The Dow Jones Industrial Average®($DJI) fell 971.82 points (2.48%) to 38,170.41; the SPX dropped 124.50 points (2.36%) to 5,158.20, and the Nasdaq Composite® ($COMP) sank 415.55 points (2.55%) to 15,870.90.

On the move

- Netflix (NFLX) rose 1.53% following its earnings report released late Thursday. The streaming company beat earnings per share estimates easily, but revenue was about as expected. It also guided for second quarter revenue and EPS above consensus views and kept full-year guidance.

- Bitcoin futures (/BTC) increased 2.68% and crypto-connected stock MicroStrategy (MSTR) added just 0.18% despite falling stocks and rising Treasury yields. The Wall Street Journal reported today that several crypto firms plan to apply for bank charters or licenses.

- Uber (UBER) fell 3% as the Federal Trade Commission (FTC) filed a lawsuit accusing the company of misleading customers and failing to provide an easy way to cancel Uber One subscriptions, Barron's reported.

- Nvidia dropped 4.5%, hurt like other semiconductor stocks by continued trade tensions between China and the U.S. Nvidia's CEO Jensen Huang met with Chinese leaders last week and the Japanese prime minister today, Barron's reported. The Huawei AI chip news also battered shares as the session advanced.

- All of the Magnificent Seven stocks finished lower as earnings approach for most of them starting with Tesla tomorrow and Alphabet (GOOGL) later this week. The rest, other than Nvidia, are due next week.

- Giant health insurers UnitedHealth (UNH) and Humana (HUM) tumbled 6.34% and 7%, respectively, with UNH suffering its worst two-day stretch in 27 years, according to Barron's. This comes after UNH cut its full-year outlook last week due to headwinds from Medicare Advantage plans, where care demand rose more than the company had expected in the first quarter. Humana reports next week.

- Kroger (KR) rose 1.53% and was the only S&P 500 component to make a new 52-week high today, according to Briefing.com, demonstrating the shift toward defensive names in sectors like staples.

- Capital One Financial (COF) rose 1.47% and Discover Financial Services (DFS) climbed 3.56% after two top U.S. banking regulators approved Capital One's $35.3 billion all-stock bid to buy Discover, Barron's reported.

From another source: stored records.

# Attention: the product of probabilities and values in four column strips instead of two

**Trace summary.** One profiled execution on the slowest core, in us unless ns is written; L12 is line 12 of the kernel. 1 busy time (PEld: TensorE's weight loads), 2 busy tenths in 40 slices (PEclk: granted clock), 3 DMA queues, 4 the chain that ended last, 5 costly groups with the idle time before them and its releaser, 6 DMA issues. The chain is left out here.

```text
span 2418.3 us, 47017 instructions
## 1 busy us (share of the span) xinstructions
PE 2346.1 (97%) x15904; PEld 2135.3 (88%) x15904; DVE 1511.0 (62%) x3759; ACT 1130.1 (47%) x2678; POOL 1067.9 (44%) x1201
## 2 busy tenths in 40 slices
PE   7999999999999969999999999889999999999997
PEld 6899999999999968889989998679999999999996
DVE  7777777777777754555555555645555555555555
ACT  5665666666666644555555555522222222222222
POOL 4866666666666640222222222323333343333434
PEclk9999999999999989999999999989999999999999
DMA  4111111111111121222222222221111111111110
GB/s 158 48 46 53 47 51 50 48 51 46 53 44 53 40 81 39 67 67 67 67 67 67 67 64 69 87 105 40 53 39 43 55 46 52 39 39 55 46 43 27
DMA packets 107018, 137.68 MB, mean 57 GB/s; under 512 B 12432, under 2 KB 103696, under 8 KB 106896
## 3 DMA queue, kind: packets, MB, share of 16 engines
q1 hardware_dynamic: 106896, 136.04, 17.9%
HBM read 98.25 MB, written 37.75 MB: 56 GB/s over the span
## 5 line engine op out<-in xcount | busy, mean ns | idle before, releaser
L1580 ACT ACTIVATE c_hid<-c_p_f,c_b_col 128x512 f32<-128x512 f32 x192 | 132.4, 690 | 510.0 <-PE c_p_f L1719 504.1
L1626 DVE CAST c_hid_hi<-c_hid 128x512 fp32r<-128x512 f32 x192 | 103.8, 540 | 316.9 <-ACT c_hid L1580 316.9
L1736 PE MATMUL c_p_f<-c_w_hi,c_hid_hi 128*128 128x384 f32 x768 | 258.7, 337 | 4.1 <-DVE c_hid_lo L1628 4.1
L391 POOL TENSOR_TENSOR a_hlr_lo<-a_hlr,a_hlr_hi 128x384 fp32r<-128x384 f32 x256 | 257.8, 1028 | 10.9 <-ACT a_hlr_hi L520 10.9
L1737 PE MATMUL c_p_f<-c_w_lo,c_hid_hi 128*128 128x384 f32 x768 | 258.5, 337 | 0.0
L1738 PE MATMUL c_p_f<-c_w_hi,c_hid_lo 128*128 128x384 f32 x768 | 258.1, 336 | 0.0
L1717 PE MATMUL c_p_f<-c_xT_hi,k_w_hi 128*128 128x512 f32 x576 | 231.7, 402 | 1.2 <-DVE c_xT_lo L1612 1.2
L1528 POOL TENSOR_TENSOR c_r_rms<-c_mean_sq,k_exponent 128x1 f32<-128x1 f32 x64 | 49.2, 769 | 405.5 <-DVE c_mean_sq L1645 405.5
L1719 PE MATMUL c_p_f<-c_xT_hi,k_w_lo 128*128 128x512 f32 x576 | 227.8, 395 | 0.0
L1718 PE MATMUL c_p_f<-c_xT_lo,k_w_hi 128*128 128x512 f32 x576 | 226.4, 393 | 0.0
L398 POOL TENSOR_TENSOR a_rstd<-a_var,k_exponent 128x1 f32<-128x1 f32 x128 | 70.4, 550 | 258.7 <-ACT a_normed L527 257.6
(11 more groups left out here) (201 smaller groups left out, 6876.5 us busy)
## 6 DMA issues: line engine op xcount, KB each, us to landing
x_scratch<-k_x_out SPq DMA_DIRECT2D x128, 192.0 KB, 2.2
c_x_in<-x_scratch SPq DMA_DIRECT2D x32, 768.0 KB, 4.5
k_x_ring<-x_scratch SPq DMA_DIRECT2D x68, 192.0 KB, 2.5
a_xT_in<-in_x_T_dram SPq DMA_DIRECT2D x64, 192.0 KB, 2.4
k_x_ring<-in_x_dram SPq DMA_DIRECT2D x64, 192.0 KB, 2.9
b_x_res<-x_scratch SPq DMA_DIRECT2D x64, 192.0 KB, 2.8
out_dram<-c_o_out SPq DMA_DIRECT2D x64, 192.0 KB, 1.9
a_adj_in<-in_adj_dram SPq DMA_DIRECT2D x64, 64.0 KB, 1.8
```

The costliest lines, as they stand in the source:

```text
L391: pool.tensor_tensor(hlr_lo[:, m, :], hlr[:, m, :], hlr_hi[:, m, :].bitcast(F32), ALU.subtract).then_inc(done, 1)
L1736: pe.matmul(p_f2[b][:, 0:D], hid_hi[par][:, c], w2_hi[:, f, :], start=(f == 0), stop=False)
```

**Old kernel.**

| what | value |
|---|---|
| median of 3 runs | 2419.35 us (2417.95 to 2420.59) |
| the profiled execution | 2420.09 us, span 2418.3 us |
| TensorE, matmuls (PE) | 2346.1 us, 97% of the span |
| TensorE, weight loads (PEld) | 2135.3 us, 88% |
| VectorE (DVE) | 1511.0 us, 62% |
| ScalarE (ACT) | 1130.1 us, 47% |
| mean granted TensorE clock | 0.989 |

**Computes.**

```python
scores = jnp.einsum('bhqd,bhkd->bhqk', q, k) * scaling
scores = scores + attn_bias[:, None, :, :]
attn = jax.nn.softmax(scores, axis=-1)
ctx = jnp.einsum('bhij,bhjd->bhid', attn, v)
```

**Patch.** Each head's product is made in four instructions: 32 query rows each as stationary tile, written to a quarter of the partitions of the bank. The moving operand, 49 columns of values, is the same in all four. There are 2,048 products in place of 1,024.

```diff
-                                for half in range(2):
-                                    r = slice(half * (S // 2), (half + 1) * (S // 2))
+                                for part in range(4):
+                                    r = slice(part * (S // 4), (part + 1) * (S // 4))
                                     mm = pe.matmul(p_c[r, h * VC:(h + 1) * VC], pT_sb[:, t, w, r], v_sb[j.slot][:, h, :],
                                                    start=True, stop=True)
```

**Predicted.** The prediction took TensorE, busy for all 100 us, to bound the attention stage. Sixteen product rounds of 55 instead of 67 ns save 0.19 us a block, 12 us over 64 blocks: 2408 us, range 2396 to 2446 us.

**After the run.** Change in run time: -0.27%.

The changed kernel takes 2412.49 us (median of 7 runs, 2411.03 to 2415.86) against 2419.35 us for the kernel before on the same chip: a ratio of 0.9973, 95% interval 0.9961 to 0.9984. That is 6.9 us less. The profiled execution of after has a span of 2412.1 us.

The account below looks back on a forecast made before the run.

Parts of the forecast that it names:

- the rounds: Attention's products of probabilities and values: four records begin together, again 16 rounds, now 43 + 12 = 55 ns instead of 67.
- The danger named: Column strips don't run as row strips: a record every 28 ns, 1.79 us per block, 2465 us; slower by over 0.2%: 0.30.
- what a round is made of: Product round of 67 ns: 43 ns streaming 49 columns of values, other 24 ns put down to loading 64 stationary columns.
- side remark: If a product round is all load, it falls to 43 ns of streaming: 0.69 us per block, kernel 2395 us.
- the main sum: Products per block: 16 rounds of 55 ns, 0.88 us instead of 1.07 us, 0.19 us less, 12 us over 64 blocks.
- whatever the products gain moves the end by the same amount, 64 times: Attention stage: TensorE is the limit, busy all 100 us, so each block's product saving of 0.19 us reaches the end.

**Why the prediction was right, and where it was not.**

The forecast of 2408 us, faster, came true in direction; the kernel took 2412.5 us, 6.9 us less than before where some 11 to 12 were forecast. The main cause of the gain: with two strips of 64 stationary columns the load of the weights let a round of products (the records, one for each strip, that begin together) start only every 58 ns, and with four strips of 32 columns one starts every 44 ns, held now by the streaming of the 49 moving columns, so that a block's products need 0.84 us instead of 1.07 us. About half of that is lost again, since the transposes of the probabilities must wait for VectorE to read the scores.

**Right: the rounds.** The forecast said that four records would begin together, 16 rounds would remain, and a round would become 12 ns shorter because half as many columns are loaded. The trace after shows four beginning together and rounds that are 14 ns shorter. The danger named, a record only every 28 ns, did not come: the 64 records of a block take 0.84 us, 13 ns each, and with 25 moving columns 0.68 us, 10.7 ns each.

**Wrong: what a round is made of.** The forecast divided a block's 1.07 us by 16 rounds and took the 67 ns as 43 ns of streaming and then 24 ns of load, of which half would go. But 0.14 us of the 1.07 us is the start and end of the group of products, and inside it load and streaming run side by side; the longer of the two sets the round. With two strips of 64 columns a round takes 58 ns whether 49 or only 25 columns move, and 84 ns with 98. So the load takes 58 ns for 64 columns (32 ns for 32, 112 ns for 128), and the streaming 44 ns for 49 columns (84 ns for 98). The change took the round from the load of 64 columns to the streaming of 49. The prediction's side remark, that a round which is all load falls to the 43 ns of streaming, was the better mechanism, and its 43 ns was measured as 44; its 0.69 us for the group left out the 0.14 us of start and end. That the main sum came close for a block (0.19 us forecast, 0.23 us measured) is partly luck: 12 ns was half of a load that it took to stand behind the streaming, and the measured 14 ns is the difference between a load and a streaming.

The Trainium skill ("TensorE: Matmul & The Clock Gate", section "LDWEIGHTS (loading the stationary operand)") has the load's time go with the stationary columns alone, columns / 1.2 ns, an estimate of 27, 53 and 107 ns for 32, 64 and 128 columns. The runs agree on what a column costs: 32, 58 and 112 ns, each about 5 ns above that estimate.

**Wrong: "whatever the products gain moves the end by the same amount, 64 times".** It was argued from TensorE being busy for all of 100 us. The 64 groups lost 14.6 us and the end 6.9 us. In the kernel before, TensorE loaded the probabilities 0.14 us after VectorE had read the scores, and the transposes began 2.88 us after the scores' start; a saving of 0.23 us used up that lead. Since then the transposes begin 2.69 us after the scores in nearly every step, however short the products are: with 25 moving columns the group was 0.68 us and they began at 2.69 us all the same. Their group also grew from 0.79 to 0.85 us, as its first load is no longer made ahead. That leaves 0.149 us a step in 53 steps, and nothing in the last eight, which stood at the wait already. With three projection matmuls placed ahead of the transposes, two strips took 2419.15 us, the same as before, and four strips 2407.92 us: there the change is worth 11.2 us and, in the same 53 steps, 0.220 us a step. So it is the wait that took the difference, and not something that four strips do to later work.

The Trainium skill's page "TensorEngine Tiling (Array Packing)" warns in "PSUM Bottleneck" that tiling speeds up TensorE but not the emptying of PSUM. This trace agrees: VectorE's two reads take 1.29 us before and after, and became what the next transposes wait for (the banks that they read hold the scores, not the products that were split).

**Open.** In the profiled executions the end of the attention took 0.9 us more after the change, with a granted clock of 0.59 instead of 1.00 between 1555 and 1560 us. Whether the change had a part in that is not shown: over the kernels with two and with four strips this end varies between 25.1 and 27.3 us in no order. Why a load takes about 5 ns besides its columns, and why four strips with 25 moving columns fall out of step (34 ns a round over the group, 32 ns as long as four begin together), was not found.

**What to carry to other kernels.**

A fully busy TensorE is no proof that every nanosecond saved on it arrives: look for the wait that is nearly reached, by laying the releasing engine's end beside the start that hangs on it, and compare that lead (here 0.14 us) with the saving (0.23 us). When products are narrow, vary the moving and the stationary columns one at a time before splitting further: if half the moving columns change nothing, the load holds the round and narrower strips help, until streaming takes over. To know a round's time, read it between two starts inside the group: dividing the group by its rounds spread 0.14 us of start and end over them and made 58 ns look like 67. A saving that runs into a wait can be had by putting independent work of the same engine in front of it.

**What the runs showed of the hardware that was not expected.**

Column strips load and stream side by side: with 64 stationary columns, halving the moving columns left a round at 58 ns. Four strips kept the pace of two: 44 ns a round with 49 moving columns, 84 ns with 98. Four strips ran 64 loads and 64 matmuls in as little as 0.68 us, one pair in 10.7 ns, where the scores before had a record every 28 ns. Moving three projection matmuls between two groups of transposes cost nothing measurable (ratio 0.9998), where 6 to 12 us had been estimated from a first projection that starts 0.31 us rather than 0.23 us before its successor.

- Chances of a May rate cut stood at 13% late today, down from 20% a week ago. June rate cut odds are 73%, down from 75% over the last week. Though recent inflation data showed progress, the Fed worries that tariffs could force prices higher. And there's no sign of any cracks in the labor market, but investors will closely watch Thursday's weekly initial jobless claims ahead of job openings and nonfarm payrolls data due next week.

More insights from Schwab

Dividend discussion: In turbulent times like these, many investors preparing for retirement turn to dividend-paying stocks. In the latest Schwab OnInvesting podcast, Schwab's Sonders and Jones discuss the complexities of retirement investing, and the current state of the markets. They focus on volatility, investor confidence, and the impact of trade policy.

Resources for volatile markets

Turbulent market conditions can make anyone worried about their portfolio, and Schwab offers several perspectives that provide ideas to keep in mind at such times:

Market Volatility: What to Do During Turbulence
Bear Market: Now What?
Market Volatility in Retirement: Are You Prepared? 
Navigating the Markets: Tariffs and Trade

The week ahead

Check out the Investors' Calendar for a summary of the top economic events and earnings reports on tap this week.

April 22: Expected earnings from 3M (MMM), Halliburton (HAL), Tesla (TSLA), Kimberly-Clark (KMB), Lockheed Martin (LMT), Northrop Grumman (NOC), and Verizon (VZ).
April 23: March new home sales and expected earnings from Boeing (BA), AT&T (T), Philip Morris (PM), IBM (IBM), and Texas Instruments (TXN).
April 24: March durable goods, March existing home sales, and expected earnings from American Airlines (AAL), PepsiCo (PEP), Merck (MRK), and Intel (INTC).
April 25: University of Michigan April Consumer Sentiment—final.
April 28: U.S. Treasury refinancing estimates and expected earnings from Waste Management (WM).